Moreover, even though Microsoft announced Maia on Wednesday, it announced it would be deploying new Nvidia H100 and AMD MI300 systems as well, with a pre-announcement for Nvidia H200 system availability sometime next year. So, there will still be plenty of space for generalized AI accelerators in Microsoft's cloud.

Nvidia has touted its chips' versatility and developer ecosystem as advantages over in-house-designed chips that may only be optimized for a single cloud setting. Given Nvidia's outsize market share, that seems to hold true.

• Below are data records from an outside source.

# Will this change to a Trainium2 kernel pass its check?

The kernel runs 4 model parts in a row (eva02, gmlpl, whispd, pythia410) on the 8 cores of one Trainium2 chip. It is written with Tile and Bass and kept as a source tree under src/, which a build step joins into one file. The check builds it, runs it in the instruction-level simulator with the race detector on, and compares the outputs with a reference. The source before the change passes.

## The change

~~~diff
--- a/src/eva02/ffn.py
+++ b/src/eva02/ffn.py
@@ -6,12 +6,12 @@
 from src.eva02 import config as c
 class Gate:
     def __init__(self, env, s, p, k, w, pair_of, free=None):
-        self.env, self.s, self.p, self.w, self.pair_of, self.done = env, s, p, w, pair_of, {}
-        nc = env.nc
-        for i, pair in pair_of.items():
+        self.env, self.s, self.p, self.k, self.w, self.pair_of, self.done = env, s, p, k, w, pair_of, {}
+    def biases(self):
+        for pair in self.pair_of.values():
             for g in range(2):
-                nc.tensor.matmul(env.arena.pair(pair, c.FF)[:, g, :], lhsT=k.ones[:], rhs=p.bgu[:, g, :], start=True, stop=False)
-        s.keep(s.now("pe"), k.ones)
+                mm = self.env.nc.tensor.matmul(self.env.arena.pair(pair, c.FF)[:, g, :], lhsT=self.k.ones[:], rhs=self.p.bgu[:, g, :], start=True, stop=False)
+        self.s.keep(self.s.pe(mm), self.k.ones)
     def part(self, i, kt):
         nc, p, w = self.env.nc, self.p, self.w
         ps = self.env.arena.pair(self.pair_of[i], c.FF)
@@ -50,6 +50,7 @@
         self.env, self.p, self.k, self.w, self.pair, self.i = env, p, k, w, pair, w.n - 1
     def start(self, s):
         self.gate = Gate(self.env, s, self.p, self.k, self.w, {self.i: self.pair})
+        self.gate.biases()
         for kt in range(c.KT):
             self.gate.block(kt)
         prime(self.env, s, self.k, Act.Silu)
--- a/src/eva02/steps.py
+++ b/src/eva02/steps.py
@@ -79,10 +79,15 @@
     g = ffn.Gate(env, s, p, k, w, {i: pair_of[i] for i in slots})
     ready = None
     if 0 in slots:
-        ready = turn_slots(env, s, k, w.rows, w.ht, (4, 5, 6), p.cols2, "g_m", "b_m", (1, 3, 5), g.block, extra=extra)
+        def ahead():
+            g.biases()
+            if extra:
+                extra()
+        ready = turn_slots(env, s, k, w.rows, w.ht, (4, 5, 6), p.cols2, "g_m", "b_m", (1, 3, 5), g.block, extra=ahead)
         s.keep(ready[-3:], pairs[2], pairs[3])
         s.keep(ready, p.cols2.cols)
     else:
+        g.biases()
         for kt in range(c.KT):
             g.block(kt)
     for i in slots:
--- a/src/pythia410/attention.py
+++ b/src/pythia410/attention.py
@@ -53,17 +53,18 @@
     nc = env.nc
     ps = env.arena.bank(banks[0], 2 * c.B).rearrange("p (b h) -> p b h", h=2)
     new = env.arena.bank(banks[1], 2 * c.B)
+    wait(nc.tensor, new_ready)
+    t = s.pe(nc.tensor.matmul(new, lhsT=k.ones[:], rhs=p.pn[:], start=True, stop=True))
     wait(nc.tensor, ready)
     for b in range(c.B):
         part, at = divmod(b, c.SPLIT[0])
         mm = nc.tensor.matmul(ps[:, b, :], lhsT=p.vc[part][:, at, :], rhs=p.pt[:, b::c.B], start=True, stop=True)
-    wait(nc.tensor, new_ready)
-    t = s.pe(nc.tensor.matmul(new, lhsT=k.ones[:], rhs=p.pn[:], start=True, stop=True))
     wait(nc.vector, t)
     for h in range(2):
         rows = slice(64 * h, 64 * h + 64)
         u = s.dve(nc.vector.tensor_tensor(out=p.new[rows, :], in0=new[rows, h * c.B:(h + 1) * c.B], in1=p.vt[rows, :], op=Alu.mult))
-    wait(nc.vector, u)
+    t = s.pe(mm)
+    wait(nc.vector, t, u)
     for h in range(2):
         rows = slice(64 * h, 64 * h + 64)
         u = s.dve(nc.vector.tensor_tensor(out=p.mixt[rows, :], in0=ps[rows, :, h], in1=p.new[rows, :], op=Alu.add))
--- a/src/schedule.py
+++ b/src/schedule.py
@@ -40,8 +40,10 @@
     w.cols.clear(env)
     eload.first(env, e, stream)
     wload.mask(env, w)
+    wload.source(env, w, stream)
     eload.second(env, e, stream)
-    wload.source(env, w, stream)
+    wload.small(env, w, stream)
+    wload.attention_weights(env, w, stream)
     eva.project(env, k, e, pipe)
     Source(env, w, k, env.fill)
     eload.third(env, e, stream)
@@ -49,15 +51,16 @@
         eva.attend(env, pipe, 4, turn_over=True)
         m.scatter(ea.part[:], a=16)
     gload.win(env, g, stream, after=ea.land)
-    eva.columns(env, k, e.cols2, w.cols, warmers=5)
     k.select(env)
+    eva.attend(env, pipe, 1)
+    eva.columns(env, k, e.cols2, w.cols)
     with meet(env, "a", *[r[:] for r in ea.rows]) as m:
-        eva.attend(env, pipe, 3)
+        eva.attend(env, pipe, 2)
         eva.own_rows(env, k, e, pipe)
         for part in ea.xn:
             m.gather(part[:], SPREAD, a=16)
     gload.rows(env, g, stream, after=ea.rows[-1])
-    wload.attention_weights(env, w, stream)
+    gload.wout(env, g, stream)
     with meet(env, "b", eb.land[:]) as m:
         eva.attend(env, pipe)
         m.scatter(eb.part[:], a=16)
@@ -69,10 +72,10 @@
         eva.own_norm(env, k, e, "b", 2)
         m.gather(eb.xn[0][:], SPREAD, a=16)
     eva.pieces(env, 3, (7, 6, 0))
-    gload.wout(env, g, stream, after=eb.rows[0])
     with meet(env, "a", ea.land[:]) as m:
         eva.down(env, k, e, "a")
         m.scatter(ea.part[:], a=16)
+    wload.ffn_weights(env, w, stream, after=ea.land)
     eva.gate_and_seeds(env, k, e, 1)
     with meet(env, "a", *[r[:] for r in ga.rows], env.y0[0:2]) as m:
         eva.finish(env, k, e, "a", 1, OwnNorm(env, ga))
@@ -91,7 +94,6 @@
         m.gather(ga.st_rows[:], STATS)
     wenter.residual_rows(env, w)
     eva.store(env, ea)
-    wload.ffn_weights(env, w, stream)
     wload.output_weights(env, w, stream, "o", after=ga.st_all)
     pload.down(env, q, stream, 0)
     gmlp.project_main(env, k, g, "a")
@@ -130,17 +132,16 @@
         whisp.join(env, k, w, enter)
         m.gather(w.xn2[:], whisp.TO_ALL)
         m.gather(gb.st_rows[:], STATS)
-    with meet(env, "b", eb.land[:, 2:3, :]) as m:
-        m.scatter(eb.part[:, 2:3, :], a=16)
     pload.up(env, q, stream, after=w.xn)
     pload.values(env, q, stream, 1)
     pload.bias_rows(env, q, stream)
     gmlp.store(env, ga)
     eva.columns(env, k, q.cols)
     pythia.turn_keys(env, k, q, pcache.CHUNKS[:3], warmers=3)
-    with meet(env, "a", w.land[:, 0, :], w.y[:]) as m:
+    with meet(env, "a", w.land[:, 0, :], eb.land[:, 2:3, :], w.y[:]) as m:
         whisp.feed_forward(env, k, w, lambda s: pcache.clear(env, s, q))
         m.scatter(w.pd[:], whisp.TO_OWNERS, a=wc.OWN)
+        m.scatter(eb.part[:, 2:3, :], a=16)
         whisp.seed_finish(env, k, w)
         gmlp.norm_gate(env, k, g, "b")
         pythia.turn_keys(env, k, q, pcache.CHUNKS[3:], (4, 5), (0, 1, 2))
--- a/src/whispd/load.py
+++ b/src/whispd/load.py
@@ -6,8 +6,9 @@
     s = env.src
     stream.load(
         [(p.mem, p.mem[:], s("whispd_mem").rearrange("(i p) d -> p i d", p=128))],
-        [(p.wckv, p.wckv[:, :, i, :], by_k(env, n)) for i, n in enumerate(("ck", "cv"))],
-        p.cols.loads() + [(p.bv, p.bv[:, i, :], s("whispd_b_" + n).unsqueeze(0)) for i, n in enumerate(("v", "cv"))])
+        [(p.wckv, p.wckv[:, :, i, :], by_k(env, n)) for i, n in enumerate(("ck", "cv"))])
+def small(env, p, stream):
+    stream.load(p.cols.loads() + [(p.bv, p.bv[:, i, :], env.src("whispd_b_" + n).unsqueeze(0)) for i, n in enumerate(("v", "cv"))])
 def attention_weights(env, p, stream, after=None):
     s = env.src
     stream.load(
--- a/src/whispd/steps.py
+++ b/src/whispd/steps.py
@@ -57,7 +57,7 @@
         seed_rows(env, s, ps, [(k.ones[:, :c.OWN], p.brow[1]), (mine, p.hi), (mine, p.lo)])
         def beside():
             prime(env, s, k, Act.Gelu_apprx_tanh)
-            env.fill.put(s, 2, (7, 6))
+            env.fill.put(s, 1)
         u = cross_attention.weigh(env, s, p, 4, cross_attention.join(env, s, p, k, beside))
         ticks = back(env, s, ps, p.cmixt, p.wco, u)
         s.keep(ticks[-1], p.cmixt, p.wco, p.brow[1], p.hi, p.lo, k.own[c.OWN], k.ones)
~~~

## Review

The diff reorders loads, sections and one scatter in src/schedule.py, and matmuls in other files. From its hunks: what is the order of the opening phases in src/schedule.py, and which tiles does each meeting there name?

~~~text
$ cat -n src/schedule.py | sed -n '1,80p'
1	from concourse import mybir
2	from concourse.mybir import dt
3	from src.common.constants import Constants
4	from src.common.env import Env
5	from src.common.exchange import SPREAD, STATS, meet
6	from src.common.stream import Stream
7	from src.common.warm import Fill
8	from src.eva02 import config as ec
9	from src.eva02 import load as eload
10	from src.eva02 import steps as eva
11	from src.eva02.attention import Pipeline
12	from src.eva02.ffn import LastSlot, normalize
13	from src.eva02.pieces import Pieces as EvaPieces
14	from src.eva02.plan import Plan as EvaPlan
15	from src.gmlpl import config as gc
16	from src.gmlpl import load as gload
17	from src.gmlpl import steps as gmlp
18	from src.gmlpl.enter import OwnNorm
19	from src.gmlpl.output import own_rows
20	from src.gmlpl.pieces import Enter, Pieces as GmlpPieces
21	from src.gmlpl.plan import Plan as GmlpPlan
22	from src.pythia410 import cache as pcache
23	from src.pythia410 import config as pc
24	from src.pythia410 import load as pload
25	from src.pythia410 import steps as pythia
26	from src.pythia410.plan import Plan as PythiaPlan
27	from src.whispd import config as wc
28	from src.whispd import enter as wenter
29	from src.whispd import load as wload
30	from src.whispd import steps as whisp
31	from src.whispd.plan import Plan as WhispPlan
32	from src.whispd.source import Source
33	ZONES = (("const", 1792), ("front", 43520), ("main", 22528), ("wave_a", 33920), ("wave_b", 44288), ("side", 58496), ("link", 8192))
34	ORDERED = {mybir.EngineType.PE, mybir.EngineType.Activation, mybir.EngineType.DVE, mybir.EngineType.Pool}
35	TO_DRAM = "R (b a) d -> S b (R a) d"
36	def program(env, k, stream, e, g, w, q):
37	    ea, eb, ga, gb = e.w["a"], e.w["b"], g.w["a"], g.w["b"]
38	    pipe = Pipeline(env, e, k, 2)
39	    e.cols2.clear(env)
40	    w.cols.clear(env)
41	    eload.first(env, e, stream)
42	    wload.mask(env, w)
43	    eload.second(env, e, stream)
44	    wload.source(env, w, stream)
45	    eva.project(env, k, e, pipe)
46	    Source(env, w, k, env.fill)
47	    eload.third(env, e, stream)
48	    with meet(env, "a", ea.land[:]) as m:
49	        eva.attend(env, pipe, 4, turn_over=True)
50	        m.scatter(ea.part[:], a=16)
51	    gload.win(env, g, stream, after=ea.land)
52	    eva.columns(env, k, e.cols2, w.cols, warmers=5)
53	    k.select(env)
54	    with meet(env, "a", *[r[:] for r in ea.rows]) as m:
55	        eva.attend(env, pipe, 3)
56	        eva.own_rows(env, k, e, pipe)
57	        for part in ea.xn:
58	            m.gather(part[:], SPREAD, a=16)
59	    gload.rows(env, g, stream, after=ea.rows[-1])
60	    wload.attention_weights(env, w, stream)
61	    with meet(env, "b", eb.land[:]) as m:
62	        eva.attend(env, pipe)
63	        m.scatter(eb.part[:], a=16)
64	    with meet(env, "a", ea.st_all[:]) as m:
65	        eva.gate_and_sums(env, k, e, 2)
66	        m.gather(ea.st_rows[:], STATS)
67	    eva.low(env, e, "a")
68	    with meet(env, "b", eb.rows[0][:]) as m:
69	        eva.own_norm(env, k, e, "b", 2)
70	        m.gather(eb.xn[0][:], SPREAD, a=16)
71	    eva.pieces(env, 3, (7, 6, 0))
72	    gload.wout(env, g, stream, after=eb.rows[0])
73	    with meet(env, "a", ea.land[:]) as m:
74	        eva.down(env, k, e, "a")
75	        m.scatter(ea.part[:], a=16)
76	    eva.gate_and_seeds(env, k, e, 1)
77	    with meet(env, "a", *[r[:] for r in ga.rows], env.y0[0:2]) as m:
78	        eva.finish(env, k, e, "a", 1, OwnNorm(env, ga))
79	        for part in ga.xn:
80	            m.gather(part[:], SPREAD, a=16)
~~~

Still, if Microsoft could get even a couple of points of market share in GPU workloads, it would benefit, while Nvidia wouldn't be affected much.

However, Maia may be more dangerous for AMD. AMD is now trying to make a name for itself as a competitor to Nvidia's dominant generalized AI chips and is really starting almost from scratch. So, if Microsoft and other cloud companies can execute, that may crowd out the need for AMD's alternative. AMD will undoubtedly gain some share, but another in-house chip from another cloud provider isn't doing it any favors.

In sum, these new Microsoft chips weren't unexpected, but they're still a blow to competitors Amazon and Google, and they also might limit AMD's ability to get a bigger foothold in the AI chip market. While Nvidia may also be affected, it will probably only be around the edges.

So, while Nvidia sold off slightly on Wednesday in the wake of this news, Microsoft's Maia probably shouldn't be too much to worry about for the AI chip leader -- at least not yet.